[[ DATA FOR REVIEW open ]]
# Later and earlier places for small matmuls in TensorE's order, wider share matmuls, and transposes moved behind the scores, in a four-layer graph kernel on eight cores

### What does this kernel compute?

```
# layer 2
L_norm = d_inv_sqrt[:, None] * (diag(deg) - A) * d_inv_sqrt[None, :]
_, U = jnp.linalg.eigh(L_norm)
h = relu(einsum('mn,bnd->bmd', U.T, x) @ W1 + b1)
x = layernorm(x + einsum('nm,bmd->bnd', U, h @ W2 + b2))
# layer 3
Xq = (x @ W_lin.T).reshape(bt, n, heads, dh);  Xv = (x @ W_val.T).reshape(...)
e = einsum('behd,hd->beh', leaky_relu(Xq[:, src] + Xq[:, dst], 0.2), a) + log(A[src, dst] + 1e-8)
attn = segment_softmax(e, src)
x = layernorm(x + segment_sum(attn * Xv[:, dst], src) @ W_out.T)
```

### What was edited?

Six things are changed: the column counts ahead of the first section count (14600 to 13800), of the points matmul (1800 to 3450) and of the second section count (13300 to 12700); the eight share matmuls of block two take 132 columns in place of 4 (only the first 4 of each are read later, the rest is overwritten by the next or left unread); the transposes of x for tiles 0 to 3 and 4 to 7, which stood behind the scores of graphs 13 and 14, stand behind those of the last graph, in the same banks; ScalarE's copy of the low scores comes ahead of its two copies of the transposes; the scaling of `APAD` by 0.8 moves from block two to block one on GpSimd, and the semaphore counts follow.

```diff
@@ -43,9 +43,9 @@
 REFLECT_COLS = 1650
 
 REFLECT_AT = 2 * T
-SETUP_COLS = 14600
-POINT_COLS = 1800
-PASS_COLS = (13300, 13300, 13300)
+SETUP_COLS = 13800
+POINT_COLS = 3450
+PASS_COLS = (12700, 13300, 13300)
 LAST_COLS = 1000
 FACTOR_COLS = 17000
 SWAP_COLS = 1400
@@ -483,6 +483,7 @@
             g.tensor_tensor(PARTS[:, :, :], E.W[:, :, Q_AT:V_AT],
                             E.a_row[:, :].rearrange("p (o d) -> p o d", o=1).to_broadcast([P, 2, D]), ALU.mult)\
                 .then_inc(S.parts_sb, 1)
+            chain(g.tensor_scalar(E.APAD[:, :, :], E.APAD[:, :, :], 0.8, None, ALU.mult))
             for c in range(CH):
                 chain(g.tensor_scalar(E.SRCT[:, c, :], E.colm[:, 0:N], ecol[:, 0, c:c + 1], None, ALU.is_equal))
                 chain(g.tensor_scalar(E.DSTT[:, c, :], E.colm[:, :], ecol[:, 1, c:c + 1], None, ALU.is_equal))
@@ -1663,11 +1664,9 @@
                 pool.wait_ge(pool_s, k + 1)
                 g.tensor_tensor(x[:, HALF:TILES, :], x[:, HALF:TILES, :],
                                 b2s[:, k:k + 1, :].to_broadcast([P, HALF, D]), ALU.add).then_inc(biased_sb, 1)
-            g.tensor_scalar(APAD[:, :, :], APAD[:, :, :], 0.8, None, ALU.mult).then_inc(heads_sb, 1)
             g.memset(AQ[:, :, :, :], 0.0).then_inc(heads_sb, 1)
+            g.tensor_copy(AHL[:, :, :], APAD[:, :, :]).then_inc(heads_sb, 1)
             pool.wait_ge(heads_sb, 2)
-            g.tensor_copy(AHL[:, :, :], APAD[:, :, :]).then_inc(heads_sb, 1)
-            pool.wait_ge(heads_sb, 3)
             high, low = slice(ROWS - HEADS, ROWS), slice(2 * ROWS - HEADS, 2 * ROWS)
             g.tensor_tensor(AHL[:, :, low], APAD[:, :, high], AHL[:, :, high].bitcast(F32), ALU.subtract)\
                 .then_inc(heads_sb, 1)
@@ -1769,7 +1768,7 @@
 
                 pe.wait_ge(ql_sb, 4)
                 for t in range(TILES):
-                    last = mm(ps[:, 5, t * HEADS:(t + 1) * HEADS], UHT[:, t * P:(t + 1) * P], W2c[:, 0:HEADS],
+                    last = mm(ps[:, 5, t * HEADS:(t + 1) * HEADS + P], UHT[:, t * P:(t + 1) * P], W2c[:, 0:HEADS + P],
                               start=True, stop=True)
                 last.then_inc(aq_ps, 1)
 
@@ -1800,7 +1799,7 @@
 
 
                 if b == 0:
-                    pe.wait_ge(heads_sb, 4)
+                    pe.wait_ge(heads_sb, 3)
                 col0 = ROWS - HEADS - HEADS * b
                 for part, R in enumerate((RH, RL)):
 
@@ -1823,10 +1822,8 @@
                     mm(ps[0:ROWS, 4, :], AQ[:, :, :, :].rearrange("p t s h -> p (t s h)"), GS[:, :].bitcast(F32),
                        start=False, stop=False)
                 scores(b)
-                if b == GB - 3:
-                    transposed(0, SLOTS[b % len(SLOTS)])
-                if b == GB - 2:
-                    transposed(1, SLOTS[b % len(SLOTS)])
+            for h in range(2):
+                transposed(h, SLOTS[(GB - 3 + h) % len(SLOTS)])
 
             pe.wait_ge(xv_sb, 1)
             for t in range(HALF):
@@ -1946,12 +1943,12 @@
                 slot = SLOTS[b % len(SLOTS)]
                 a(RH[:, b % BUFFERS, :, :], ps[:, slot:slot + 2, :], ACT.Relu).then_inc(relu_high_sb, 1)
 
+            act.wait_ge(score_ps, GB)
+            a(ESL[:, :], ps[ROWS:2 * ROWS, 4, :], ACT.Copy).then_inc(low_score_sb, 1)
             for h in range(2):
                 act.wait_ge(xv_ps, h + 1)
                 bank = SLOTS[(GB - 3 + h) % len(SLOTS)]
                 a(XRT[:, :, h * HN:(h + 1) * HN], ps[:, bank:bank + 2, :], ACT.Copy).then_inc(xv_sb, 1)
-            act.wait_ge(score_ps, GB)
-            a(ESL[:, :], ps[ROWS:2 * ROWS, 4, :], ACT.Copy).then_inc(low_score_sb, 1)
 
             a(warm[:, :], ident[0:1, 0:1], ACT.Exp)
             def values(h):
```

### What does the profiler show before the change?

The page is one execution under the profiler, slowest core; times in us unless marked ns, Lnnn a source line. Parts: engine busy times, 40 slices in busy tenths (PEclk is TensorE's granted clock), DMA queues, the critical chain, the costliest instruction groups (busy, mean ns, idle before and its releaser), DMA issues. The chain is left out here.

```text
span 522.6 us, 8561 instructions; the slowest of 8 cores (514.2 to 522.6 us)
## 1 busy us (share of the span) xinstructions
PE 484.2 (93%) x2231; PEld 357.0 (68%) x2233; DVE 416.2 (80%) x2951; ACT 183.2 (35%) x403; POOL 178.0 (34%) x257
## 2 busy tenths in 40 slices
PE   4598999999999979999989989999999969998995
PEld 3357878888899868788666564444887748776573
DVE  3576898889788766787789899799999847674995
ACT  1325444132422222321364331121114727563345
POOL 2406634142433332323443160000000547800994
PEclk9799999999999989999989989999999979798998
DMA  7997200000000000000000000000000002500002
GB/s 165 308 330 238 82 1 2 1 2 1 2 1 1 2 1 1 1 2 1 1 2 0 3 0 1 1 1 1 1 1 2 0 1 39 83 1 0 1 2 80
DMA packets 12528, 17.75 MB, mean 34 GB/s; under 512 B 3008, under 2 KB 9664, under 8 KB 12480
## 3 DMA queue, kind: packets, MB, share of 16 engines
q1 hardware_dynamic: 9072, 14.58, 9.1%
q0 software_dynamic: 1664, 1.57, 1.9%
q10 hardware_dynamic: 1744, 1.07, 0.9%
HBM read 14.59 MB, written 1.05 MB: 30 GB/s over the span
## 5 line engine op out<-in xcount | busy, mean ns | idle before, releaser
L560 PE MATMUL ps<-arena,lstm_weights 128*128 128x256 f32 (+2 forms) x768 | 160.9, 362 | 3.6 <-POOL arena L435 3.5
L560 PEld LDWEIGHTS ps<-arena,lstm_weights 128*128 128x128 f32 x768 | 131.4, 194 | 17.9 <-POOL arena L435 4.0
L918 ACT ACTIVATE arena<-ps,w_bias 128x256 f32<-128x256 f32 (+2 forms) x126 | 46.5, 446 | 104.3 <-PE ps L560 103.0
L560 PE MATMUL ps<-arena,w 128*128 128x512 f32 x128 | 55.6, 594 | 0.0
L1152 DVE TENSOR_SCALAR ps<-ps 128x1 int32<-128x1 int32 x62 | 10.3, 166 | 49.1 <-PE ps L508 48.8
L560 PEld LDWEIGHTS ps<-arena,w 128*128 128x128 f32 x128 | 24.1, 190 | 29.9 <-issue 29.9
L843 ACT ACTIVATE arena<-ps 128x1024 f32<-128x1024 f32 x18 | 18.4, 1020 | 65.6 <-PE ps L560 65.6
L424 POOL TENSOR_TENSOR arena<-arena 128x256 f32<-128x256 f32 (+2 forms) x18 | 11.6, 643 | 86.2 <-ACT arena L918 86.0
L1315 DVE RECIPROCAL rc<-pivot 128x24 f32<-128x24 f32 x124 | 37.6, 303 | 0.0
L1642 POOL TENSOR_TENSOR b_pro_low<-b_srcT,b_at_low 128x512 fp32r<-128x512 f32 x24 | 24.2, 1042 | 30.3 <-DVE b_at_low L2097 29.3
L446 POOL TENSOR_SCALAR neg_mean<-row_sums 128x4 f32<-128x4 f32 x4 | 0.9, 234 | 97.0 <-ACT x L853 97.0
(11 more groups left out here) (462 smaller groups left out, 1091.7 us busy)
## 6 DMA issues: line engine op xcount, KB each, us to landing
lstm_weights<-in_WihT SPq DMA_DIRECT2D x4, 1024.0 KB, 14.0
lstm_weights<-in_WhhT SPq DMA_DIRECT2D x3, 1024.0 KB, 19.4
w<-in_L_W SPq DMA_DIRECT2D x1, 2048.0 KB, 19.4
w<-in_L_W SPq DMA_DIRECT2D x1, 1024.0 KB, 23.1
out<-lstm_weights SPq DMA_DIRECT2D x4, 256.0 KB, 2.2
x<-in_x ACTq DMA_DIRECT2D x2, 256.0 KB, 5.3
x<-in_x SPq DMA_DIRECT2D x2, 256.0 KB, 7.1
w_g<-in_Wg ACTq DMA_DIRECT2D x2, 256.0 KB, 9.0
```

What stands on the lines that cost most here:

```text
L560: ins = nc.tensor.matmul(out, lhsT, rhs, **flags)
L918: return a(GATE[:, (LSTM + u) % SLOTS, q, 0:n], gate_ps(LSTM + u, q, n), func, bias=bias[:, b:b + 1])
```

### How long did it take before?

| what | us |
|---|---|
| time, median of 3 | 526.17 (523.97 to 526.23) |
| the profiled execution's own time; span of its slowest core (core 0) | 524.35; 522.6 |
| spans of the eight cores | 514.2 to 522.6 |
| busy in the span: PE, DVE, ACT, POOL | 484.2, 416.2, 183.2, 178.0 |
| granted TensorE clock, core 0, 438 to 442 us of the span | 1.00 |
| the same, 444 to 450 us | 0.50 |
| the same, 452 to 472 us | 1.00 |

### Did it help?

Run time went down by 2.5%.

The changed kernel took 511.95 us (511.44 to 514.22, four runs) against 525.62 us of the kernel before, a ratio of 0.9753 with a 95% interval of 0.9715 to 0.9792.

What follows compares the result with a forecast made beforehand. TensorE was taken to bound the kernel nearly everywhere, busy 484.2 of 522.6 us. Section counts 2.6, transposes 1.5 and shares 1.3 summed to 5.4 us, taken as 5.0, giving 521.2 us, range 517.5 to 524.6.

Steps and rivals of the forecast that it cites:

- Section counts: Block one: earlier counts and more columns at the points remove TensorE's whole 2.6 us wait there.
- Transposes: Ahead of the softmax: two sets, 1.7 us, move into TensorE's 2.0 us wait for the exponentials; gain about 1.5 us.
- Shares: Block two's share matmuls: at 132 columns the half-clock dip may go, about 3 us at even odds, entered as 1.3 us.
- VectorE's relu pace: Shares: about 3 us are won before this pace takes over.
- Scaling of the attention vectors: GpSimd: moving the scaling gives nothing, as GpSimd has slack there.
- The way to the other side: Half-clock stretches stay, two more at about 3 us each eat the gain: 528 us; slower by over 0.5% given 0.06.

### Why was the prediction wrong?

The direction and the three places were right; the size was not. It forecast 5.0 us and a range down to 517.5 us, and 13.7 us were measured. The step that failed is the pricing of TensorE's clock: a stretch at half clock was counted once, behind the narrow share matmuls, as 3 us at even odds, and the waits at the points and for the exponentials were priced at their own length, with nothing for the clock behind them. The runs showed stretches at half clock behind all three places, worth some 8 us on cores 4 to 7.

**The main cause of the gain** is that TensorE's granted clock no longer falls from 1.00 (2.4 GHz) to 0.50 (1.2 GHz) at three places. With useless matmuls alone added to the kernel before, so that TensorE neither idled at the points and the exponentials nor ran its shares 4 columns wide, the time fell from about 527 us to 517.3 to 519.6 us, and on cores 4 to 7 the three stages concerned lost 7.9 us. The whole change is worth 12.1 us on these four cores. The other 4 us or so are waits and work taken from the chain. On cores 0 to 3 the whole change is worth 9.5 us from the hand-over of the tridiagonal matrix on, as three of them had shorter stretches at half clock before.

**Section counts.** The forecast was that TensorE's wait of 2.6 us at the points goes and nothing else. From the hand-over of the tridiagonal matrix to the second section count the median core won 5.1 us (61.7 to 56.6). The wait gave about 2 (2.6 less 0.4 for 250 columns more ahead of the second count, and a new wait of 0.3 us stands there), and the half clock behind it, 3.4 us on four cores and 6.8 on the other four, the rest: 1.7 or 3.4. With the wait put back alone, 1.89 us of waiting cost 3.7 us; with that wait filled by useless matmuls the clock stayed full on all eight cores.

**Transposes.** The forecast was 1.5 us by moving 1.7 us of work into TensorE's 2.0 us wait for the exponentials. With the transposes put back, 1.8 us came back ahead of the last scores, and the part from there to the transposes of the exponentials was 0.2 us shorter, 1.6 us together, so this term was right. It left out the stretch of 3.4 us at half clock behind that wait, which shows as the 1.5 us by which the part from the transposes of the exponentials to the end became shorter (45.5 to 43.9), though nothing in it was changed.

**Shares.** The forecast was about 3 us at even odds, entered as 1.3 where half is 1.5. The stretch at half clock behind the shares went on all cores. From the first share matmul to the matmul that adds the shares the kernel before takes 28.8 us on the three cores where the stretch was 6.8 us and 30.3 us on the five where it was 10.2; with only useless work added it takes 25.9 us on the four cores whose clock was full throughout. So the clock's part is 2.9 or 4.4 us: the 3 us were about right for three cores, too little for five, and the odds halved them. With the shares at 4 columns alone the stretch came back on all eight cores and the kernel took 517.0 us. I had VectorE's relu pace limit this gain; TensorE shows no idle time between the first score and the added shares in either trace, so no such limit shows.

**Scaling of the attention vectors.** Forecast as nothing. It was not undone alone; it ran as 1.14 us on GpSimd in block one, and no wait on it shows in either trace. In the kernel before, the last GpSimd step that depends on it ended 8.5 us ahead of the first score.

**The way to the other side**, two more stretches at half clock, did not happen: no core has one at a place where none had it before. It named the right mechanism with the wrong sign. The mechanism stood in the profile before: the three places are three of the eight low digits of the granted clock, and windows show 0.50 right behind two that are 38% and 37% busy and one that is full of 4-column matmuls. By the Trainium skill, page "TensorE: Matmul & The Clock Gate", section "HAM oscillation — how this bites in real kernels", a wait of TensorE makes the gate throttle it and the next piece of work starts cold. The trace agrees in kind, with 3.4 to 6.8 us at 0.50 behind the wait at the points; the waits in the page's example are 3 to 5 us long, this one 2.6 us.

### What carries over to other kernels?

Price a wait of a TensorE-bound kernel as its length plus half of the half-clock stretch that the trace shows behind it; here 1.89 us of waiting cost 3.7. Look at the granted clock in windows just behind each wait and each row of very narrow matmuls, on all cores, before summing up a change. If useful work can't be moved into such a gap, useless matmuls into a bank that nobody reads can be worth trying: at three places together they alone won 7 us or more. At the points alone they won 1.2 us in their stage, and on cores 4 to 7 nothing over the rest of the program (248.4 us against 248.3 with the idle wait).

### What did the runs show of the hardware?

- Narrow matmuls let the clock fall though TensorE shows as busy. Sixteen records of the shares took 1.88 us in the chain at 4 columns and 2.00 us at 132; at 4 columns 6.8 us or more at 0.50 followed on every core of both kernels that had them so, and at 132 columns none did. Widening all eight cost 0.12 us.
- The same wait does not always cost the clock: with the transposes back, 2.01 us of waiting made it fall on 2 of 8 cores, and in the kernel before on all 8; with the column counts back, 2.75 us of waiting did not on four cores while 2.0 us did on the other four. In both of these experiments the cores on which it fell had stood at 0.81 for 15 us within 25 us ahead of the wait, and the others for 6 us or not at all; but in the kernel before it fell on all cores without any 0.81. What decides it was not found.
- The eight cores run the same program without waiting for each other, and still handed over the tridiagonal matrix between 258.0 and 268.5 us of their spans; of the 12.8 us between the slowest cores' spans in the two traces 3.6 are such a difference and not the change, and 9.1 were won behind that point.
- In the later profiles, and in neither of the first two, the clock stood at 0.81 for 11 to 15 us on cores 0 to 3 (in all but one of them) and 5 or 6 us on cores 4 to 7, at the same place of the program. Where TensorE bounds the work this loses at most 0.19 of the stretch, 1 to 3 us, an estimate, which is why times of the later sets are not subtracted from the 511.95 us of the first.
[[ DATA FOR REVIEW closed ]]
## HOW TO COMPLETE THIS TASK:
Retype only this portion of the data above: the line containing "183.2, 178.0 |", the line containing "- Section counts: Block", and all lines between them, exactly.

## ANSWER SECTION:
| busy in the span: PE, DVE, ACT, POOL | 484.2, 416.2, 183.2, 178.0 |
| granted TensorE clock, core 0, 438 to 442 us of the span | 1.00 |
| the same, 444 to 450 us | 0.50 |
| the same, 452 to 472 us | 1.00 |

### Did it help?

Run time went down by 2.5%.

The changed kernel took 511.95 us (511.44 to 514.22, four runs) against 525.62 us of the kernel before, a ratio of 0.9753 with a 95% interval of 0.9715 to 0.9792.

What follows compares the result with a forecast made beforehand. TensorE was taken to bound the kernel nearly everywhere, busy 484.2 of 522.6 us. Section counts 2.6, transposes 1.5 and shares 1.3 summed to 5.4 us, taken as 5.0, giving 521.2 us, range 517.5 to 524.6.

Steps and rivals of the forecast that it cites:

- Section counts: Block one: earlier counts and more columns at the points remove TensorE's whole 2.6 us wait there.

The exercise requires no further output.